Clinical outcomes associated with micronutrient levels in IBD.

Micronutrient	Effect of Deficiency	Effect of Supplementation
Vitamin A	--	--
Folate	Macrocytic anemia↑ Homocysteinemia [44]	↓ Risk of colorectal cancer [53]
Vitamin B12	Macrocytic anemia↑ HomocysteinemiaNeurologic damage [54]	--
Vitamin D	↑ Inflammatory markers [70,77]↑ Healthcare utilization [84]↑ Disease activity [70,71,72,73,74,75]↑ Risk of colorectal cancer [83]↓Quality of life [72,85]	↑ Bone mineral density↓ Risk of surgery
Vitamin K	↓ Bone mineral density [104,105,106]↑ Bleeding risk [99]	↔ Disease activity↔ Bone mineral density
Iron	Iron-deficiency anemia	Resolution of anemia↑ Quality of life [113]
Zinc	↑ CD risk [127]↑ Hospitalizations↑ Surgery↑ Complications [126]	↔Disease activity
Selenium	? Cardiovascular disease [142]	--

This table presents the clinical outcomes associated with micronutrient levels in IBD. The arrows describe the effect of IBD on the level of micronutrient present in the individual, as well as the effect on the purported pathogenic role related to that micronutrient. For example, ↑ indicates an increase, ↓ indicates a decrease, ↔ indicates a potential increase or decrease, and ? indicates that the outcome is unknown.

hile association studies suggest the benefit of treating deficiency of iron, zinc and vitamin D, similar studies have not been performed for other micronutrients. Similarly, literature regarding the use of supplementation as therapy is limited to a few, small scale studies that only targeted specific subgroups of patients [37,38,129]. These factors make specific recommendations on dosage for supplementation difficult.
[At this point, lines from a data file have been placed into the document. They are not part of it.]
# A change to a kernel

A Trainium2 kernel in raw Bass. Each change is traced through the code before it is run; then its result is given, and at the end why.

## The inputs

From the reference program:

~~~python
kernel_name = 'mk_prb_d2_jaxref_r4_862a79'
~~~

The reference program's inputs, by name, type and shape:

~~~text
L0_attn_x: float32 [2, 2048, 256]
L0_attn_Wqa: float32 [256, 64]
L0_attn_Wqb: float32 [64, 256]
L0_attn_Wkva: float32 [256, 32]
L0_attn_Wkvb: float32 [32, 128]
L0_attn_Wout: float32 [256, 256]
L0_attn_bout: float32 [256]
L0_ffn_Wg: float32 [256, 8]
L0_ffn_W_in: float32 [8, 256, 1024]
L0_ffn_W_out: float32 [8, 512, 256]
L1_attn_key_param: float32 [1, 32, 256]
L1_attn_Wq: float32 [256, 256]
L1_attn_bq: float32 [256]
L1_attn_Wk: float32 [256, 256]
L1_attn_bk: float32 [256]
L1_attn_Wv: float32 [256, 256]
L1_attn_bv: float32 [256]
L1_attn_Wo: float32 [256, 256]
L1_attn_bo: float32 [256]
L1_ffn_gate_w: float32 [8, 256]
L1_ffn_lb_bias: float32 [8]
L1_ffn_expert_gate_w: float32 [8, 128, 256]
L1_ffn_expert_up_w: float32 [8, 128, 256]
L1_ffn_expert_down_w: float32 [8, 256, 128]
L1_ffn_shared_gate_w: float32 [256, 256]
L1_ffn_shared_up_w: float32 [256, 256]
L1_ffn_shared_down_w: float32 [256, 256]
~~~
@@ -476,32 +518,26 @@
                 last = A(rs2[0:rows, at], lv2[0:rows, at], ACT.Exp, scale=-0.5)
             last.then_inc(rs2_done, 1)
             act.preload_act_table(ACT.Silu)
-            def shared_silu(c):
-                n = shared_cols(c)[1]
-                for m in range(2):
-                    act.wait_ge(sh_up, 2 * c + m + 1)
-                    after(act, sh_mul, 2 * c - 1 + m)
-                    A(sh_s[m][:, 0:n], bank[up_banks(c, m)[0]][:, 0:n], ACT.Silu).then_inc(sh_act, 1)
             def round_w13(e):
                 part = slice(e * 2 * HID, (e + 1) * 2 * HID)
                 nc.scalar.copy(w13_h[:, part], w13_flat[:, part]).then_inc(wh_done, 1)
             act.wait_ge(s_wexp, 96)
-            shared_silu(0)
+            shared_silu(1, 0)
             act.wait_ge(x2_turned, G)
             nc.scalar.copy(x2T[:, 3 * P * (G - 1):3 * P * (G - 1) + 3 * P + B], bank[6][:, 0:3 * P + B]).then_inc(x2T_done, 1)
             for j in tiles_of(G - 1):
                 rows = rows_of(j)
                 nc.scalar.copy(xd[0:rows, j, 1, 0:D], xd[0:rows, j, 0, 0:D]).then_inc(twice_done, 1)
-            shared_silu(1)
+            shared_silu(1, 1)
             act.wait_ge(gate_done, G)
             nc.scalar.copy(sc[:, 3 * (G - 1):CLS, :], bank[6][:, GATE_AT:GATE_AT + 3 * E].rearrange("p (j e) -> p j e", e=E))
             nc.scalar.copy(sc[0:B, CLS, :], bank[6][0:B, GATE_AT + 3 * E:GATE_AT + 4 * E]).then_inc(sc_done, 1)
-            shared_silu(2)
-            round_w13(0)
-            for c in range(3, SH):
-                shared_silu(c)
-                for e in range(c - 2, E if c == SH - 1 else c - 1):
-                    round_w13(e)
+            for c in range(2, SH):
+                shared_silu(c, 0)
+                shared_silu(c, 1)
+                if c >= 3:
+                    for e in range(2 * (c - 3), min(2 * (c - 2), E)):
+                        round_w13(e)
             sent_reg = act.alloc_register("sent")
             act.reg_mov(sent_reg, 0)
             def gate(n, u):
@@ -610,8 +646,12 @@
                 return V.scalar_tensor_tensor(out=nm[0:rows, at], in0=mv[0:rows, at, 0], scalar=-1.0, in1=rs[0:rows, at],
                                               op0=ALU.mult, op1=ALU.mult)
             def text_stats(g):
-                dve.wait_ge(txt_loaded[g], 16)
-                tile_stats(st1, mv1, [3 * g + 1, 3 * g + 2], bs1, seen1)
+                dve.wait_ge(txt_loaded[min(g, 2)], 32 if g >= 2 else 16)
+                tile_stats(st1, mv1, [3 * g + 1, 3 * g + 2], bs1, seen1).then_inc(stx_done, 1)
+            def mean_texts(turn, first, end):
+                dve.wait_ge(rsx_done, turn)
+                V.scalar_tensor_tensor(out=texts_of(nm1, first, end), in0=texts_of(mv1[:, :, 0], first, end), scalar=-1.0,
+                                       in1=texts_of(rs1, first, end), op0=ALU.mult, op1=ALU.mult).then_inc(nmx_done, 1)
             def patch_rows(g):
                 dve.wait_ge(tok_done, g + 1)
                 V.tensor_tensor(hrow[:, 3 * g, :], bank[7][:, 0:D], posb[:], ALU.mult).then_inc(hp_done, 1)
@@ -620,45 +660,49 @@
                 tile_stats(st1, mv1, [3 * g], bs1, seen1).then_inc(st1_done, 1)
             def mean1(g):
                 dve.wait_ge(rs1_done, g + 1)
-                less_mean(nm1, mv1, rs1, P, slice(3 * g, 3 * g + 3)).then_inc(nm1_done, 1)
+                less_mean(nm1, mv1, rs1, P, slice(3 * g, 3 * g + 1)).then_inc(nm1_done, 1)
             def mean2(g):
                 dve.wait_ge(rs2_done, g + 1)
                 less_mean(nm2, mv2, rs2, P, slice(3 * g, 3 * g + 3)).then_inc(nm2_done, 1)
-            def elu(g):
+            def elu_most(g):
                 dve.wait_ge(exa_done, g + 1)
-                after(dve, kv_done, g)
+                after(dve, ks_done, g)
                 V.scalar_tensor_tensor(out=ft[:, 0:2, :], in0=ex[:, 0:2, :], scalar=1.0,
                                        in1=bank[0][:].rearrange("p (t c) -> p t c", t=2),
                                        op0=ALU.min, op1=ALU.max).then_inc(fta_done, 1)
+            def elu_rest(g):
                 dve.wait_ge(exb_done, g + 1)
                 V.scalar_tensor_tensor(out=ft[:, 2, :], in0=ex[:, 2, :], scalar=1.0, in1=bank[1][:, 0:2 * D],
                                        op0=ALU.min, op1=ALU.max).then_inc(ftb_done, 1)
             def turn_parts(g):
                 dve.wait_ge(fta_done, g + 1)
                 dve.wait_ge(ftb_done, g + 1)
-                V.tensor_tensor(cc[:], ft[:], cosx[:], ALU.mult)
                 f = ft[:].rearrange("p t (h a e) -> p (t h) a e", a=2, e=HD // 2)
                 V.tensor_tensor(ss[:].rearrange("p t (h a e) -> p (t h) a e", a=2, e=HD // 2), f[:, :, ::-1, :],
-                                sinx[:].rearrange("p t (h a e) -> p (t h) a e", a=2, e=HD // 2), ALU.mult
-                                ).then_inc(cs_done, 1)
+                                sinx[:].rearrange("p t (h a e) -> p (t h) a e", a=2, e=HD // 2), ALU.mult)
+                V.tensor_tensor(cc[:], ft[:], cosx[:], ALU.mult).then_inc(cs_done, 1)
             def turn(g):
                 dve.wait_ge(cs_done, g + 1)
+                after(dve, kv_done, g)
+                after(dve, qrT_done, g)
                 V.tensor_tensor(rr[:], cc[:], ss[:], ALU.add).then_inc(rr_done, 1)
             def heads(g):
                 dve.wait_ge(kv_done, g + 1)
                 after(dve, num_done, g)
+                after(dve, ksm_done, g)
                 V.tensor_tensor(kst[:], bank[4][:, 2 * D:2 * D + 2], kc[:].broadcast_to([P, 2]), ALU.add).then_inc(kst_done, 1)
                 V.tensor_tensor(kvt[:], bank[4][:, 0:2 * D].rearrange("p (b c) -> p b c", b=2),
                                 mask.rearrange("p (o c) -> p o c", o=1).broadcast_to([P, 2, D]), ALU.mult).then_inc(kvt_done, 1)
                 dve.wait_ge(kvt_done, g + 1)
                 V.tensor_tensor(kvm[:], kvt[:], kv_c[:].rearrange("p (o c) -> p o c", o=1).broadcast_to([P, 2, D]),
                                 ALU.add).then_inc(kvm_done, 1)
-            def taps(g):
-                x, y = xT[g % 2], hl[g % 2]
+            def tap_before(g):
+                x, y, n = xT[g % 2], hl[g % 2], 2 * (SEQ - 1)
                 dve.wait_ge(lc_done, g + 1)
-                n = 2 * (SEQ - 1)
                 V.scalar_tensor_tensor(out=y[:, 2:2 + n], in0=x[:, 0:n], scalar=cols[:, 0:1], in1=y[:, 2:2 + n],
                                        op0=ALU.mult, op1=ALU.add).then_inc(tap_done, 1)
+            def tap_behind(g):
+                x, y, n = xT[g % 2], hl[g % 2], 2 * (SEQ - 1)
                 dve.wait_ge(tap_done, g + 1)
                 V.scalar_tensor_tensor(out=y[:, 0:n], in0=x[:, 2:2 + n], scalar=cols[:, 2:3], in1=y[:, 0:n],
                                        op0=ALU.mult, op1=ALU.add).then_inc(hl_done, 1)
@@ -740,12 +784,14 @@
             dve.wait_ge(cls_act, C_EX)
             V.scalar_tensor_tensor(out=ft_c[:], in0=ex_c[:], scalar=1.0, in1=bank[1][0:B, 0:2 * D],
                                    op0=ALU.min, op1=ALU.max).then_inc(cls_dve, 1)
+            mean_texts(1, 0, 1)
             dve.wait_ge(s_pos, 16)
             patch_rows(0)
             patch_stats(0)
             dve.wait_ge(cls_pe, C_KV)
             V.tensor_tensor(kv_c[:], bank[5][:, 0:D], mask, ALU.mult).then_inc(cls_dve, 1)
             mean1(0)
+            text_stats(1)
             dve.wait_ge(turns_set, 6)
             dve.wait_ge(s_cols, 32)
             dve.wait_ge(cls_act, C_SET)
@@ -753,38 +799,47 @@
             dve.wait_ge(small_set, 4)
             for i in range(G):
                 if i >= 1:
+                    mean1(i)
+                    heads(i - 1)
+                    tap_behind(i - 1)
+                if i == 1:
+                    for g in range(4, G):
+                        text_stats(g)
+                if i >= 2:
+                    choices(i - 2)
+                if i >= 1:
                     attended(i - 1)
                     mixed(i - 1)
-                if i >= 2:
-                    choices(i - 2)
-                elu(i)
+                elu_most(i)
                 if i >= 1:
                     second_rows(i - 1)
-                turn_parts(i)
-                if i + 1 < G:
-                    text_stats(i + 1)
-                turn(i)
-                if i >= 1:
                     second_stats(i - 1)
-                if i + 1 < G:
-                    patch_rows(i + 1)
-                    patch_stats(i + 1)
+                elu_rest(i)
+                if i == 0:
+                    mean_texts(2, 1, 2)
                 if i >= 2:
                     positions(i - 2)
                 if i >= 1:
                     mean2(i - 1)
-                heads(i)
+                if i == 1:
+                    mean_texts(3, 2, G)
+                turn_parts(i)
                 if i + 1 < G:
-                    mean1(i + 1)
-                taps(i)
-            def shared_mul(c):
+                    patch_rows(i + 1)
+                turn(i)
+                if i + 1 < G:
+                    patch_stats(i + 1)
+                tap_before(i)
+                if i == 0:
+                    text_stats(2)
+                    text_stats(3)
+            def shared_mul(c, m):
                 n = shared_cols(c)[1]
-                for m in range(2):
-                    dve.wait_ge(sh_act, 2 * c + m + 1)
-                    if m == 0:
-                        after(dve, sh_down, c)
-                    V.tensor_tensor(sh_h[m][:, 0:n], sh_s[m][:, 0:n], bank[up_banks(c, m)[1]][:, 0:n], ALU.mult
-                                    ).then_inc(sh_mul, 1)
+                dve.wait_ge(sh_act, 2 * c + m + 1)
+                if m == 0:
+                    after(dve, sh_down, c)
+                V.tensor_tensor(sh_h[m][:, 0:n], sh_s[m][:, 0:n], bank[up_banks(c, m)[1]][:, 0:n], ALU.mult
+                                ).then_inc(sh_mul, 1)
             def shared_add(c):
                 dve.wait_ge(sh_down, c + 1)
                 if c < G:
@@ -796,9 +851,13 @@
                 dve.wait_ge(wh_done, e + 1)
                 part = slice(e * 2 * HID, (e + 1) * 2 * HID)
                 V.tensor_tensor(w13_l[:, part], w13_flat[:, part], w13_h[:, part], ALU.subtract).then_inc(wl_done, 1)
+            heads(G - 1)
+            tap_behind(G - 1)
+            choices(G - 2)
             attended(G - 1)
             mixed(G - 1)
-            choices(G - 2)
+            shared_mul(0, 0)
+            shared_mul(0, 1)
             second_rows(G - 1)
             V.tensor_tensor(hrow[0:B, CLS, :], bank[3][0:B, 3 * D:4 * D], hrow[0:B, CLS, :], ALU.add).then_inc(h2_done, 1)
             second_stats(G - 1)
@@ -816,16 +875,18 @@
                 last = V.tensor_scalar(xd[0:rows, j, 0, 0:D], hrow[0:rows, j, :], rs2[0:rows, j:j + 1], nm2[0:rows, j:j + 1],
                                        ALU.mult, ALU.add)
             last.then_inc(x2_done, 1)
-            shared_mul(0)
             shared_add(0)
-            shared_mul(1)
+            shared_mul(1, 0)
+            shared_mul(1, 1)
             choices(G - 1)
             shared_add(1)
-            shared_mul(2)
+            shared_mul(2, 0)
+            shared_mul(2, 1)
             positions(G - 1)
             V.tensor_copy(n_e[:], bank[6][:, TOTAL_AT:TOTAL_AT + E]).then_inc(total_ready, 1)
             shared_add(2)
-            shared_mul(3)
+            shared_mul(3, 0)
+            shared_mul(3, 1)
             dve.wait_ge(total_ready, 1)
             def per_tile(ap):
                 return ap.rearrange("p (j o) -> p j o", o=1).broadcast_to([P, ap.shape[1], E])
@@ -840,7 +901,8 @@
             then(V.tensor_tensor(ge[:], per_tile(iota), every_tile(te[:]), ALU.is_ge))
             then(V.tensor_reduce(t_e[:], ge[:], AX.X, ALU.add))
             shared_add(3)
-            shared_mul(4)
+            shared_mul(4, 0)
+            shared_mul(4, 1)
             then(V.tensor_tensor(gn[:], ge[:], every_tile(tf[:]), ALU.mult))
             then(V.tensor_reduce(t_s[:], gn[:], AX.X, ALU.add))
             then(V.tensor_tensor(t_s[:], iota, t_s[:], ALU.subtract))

At this point, current European Society for Clinical Nutrition and Metabolism (ESPEN) recommendations suggest that micronutrient levels be assessed annually in IBD patients, with the correction of any deficit with supplementation [145]. Guidelines for iron supplementation are more specific, suggesting iron repletion therapy in all IBD patients with iron-deficiency anemia, with the end goal of therapy being the normalization of both hemoglobin and iron stores [114]. Intravenous iron should be considered in patients with clinically active disease and those who are intolerant of oral iron, while oral iron should be considered in those with inactive disease or milder anemia [114]. The dose of iron is dependent on the route and formulation chosen, however a response of 2 g/dL within 4 weeks is appropriate [114]. As for zinc, a 3-month course of daily supplementation with 200 mg of ZnSO4 normalizes zinc serum concentrations in deficient IBD patients [146]. Given that zinc citrate has similar bioavailability and is more palatable to patients its use may be preferred [147]. In addition, one author suggests increasing zinc supplementation in patients with diarrhea in order to offset increased GI loses, at a rate of 30–40 mg elemental zinc for every liter of stool output [148].
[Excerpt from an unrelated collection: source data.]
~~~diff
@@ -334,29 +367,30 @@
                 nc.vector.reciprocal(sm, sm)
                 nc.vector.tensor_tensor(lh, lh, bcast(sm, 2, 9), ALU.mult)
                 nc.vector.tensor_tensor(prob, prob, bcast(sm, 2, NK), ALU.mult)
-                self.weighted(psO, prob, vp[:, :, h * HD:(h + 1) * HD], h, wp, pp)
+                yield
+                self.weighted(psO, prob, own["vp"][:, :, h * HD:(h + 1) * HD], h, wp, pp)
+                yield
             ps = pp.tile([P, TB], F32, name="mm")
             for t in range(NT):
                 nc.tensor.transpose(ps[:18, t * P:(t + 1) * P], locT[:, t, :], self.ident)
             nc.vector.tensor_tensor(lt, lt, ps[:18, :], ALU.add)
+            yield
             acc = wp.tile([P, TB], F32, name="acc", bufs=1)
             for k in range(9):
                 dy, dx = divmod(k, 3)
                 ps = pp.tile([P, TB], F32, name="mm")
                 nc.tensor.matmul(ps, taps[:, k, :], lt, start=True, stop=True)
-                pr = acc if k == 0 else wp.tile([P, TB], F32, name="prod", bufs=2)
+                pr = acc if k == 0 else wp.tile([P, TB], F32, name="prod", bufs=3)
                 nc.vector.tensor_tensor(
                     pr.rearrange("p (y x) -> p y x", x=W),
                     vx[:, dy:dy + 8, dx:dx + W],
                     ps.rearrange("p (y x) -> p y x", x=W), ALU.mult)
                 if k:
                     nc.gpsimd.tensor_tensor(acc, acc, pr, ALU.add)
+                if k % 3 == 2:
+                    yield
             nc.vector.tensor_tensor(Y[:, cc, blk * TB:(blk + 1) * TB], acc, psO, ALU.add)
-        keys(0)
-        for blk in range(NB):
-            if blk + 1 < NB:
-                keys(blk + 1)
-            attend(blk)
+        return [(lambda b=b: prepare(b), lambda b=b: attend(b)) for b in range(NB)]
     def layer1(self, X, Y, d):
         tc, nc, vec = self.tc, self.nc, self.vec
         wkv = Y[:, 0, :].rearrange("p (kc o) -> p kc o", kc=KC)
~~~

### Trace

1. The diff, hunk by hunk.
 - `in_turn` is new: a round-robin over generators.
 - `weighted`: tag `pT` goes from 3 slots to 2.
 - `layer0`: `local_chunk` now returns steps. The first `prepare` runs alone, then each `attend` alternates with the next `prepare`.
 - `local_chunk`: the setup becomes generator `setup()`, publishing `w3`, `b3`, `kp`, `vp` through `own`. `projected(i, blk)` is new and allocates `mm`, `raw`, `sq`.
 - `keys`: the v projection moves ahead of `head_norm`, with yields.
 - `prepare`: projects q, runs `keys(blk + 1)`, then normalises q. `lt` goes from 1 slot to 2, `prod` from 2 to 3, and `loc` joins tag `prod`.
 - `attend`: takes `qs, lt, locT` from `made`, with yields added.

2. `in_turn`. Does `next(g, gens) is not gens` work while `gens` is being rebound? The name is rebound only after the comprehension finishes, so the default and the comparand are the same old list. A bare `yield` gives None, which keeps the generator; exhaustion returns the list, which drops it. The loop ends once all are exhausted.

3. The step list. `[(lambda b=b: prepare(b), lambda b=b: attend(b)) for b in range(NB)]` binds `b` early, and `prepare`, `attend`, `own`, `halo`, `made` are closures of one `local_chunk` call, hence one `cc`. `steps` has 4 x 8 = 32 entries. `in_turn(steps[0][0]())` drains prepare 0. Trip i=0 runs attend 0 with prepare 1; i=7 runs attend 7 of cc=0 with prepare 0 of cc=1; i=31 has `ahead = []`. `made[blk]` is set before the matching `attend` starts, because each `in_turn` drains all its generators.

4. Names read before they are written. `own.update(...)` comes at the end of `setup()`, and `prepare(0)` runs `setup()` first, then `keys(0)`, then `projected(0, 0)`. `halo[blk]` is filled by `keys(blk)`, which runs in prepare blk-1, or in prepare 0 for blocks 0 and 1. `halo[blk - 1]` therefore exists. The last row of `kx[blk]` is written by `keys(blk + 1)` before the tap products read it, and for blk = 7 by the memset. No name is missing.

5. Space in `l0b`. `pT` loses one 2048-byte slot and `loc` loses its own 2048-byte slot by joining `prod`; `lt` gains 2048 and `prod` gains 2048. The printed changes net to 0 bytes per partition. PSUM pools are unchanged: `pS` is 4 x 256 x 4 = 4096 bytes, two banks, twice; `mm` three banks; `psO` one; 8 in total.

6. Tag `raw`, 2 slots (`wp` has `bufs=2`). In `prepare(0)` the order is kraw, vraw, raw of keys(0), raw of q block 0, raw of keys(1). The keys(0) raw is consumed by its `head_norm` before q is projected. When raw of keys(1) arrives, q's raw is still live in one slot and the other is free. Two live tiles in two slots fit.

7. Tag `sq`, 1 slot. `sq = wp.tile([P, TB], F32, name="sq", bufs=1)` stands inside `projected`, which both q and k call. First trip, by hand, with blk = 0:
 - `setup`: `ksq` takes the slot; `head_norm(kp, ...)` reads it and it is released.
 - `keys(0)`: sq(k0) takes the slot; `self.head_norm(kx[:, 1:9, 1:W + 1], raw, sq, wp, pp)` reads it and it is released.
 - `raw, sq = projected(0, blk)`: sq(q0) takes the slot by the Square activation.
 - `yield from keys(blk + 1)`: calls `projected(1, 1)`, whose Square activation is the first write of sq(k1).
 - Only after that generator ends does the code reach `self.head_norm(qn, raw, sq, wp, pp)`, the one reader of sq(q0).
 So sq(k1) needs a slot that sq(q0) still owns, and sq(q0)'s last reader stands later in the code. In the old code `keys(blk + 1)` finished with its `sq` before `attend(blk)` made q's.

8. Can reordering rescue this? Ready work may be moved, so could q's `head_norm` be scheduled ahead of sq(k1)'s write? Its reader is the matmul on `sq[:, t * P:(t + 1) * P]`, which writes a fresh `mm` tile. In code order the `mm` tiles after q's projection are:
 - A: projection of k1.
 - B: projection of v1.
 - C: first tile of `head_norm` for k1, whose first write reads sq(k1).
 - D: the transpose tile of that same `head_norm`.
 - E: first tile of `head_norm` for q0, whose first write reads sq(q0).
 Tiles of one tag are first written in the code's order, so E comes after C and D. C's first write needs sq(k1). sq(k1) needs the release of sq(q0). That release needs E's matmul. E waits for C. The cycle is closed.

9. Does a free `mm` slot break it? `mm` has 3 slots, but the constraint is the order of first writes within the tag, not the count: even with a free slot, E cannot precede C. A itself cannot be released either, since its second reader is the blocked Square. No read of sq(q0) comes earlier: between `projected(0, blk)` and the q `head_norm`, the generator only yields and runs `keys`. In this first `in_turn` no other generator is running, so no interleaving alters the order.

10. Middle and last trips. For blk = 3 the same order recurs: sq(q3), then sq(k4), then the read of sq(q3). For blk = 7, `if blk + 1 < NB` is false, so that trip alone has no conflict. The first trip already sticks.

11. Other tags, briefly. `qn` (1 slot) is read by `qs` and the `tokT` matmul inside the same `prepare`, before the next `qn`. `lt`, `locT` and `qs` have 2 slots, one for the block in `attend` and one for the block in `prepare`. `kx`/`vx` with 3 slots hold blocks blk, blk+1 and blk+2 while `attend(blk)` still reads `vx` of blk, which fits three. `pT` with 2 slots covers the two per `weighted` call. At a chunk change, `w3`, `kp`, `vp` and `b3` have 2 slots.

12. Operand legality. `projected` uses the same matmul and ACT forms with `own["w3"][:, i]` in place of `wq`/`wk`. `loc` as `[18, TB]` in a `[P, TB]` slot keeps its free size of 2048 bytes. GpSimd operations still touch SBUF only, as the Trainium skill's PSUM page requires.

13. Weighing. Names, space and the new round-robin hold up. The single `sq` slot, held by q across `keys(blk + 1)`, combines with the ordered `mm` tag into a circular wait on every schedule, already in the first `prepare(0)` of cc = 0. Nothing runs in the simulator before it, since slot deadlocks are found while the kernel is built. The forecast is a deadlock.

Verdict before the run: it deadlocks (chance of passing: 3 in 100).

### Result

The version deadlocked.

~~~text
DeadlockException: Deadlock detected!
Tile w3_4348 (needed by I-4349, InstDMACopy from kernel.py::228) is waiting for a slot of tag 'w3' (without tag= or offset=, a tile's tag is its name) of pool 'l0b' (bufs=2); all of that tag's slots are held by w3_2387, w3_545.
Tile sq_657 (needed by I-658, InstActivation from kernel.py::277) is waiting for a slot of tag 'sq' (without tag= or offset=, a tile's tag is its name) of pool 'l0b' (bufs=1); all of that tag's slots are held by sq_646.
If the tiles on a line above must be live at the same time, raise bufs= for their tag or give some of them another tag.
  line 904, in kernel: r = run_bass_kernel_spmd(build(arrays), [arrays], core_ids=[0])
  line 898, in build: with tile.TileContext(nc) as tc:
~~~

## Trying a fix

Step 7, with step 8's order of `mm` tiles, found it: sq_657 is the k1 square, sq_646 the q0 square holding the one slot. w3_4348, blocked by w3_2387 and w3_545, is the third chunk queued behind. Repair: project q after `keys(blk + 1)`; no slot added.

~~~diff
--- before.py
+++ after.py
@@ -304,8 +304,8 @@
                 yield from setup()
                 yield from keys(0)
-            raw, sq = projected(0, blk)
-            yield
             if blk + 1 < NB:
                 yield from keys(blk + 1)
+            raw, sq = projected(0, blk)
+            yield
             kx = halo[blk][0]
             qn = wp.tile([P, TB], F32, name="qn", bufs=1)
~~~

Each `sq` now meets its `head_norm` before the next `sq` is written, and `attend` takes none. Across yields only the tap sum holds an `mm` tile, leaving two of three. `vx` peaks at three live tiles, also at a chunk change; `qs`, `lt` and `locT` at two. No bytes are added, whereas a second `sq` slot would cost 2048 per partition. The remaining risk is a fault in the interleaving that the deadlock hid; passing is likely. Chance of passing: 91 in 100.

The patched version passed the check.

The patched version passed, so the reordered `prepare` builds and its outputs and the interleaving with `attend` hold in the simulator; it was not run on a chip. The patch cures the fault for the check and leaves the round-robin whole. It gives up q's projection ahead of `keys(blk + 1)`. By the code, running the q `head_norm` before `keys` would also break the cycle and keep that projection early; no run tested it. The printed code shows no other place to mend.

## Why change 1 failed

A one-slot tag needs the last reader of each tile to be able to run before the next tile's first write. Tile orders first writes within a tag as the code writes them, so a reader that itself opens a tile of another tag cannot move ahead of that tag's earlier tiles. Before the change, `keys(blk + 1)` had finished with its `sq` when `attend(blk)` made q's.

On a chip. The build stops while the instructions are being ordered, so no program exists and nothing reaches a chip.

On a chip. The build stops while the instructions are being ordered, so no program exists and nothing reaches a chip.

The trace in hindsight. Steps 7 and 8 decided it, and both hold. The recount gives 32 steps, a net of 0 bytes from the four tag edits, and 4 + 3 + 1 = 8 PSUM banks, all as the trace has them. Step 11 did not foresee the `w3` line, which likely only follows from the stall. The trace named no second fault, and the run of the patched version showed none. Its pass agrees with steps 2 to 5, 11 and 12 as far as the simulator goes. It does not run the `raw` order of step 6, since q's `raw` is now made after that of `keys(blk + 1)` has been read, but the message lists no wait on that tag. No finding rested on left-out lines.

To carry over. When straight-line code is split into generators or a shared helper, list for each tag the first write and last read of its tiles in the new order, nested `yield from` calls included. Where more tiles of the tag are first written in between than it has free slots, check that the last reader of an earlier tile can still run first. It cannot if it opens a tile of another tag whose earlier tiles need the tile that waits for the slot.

For the other nutrients discussed in this paper, evidence-based recommendations for supplementation in the context of IBD do not exist. Rather, clinicians should focus on the correction of any micronutrient deficiencies that are found using appropriate oral therapy. Previous authors have posited varying suggestions on dosage with regards to reversing deficit, with high dose oral therapy as the common theme among them. A 2003 review by Eiden highlights such suggestions in IBD patients and is a valuable reference for clinicians with deficient IBD patients [149].

The development of specific recommendations for supplementation and micronutrient levels to targets is a priority. In order to do so, large, well-designed, controlled studies focused on supplementation are required. Given the consistency of the observed association between zinc and vitamin D and IBD clinical disease activity and inflammation, further study of supplementation of vitamin D and zinc as an adjunct to therapy is appropriate [16,36]. Given their link to immunity and oxidation, further characterization of the role of vitamin A, B9, and K in IBD pathogenesis is also warranted.